Age and gender related aspects should also be reflected in the presentation of social stimuli. Stimuli of the DECT are limited to only one old male and one young female virtual character. Nevertheless, a wide range of cohorts and gendertypes could help to diversify the stimulus material and allow for valid conclusions about age and gender aspects of facial emotion categorization.

Our approach to investigate SC distinguishing between iToM and eTom with and without contextual factors is operationalized by a behavioral test battery. To investigate underlying mechanisms and to understand the relevant processes applied in SC, further empirical and theoretical conceptualizations are needed.

In order to segregate the effect of contextual factors, future research should rely on consistent facial stimuli with and without contextual elements, to obtain distinct data allowing to deduct non-contextual from contextual factors.

The broad selection of our study tasks concerning different aspects of SC has revealed distinct impairments in ASD especially within the scope of FEC and complex social context. The findings point to a need to intensify some investigations that have not been elaborated sufficiently within this study.

According to the recommendations of Happé and Frith (2014) and the results of our study, we assume that implicit and explicit aspects of SC and the concept of social schemata should be investigated more thoroughly in terms of development. Opening the age range in both directions could be a remarkable chance to track whether and how attention to faces, emotion processing, facial emotion categorization, the ability to draw on contextual cues and the use of compensational heuristics, social schemata and scripts are related and in which chronological order they develop and appear.

As perceptual categorization of emotional stimuli seems to be considerably influenced by contextual factors and by contextual knowledge (Brosch et al. 2010), a profound analysis of the relationship between facial emotion categorization and additional sources of information could help to understand how the social brain network organizes the completion of insufficient information, especially in comparisons between ASD and NTD. In our study, we used diverse tests with different stimuli to investigate this phenomenon. Hence, the results and their implications should be replicated and tested by a task design dealing with consistent stimuli in a contextual and non-contextual condition.

The use of purely behavioral tasks for testing iToM-abilities in individuals with ASD compared to NTD participants often provides uncertain or ambiguous results in accuracy. Assisted by additional physiological measurements (eye-tracking, EEG, fMRI), most studies reveal deviant processing of the applied stimuli. For a better understanding of the perception, categorization and integration processes of SC especially in terms of contextual and non-contextual iToM and eToM tasks, it could be insightful to combine behavioral tests with eye-tracking, EEG or fMRI.

Further relevant methodological aspects to focus on are time constraints for the ecologically valid presentation of social stimuli. In our study only few tasks allowed for time limitations and if so, the time constraints were possibly not short enough to elicit significant differences between ASD and NTD. As we suggest that especially iToM is processed mainly spontaneously, future studies should consider pertinent time-limited stimuli and reaction-time measurement in their design. Beside time limitations the use of dynamic stimuli provides higher ecological validity (Uljarevic and Hamilton 2012). Thus, future research should also focus on dynamic stimuli.

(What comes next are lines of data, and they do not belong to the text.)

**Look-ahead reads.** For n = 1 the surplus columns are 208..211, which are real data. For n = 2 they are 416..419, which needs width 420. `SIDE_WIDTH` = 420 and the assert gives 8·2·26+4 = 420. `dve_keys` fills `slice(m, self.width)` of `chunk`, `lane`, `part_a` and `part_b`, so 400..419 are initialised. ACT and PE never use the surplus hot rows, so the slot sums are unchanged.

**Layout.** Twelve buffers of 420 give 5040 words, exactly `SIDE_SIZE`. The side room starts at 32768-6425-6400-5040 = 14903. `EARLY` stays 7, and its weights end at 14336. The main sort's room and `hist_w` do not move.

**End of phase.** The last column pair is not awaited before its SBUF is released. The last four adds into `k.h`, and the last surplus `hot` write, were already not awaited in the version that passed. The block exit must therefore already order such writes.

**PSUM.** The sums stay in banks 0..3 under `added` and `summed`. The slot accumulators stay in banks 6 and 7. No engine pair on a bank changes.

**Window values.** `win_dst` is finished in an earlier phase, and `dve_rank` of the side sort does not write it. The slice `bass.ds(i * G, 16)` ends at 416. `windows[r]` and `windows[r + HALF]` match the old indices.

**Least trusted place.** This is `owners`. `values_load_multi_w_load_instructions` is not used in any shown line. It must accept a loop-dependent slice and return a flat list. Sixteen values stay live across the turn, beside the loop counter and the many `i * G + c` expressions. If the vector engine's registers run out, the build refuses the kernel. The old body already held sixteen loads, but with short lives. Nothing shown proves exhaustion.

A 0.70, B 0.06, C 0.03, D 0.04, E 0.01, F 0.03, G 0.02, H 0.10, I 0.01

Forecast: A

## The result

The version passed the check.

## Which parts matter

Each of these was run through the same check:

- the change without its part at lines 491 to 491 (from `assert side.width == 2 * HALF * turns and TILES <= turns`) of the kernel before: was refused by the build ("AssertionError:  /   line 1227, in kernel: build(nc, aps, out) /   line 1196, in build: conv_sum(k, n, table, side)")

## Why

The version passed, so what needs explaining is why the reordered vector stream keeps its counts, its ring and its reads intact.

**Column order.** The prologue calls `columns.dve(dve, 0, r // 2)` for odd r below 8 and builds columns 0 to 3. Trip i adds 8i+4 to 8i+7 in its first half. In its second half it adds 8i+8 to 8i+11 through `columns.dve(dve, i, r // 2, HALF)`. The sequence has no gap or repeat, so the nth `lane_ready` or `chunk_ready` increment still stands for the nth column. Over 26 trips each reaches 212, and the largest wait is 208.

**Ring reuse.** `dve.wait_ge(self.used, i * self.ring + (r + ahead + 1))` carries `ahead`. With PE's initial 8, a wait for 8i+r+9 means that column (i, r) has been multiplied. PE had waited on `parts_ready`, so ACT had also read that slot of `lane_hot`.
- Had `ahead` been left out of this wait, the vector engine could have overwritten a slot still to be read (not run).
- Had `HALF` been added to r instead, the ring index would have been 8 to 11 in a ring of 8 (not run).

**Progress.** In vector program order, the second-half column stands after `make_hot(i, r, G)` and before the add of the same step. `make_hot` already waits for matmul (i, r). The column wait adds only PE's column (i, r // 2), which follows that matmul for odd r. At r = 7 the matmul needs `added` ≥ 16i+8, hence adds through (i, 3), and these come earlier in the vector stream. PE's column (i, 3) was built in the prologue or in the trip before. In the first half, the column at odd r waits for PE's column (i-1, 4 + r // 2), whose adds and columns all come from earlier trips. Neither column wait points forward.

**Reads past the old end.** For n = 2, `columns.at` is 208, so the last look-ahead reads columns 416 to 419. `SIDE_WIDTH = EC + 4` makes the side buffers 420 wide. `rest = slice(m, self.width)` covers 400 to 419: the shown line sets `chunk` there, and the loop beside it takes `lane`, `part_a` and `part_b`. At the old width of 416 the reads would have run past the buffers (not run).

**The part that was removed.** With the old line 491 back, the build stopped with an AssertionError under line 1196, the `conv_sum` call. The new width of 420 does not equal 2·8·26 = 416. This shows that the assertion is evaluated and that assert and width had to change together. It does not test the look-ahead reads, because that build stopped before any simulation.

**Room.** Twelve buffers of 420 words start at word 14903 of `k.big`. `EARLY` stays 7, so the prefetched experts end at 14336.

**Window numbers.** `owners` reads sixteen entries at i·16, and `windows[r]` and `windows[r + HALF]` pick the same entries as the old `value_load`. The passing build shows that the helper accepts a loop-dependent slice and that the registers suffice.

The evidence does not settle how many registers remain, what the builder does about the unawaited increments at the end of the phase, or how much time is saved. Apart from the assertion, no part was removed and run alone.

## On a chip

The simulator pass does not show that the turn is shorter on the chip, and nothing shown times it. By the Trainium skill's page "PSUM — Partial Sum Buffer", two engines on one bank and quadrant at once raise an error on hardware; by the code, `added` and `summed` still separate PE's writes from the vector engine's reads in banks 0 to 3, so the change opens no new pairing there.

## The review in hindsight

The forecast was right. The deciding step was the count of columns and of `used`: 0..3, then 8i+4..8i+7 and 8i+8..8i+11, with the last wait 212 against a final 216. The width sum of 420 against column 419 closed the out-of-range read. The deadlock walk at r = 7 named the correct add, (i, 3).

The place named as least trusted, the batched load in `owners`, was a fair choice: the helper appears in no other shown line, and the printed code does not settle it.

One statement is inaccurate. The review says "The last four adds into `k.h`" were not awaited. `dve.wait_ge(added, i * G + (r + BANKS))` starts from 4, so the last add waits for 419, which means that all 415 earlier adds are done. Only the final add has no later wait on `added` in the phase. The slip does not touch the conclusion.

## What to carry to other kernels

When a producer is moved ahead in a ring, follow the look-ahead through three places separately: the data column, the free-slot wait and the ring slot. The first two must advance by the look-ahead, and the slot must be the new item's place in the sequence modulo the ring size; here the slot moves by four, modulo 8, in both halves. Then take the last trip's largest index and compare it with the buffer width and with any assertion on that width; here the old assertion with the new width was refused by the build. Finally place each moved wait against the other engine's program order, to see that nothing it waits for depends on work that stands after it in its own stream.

The data of the study presented here suggests that social cognition is a heterogeneous field comprising several different aspects and domains. Future research should operate, beside obligatory facial emotion categorization and false belief tasks, with ecologically valid material taking into account the complexity of the environment neurotypically developed and individuals with ASD are living in. Hence, a core theme of future research should be the investigation of differences in the acquisition and revision of social schemata between ASD and NTD.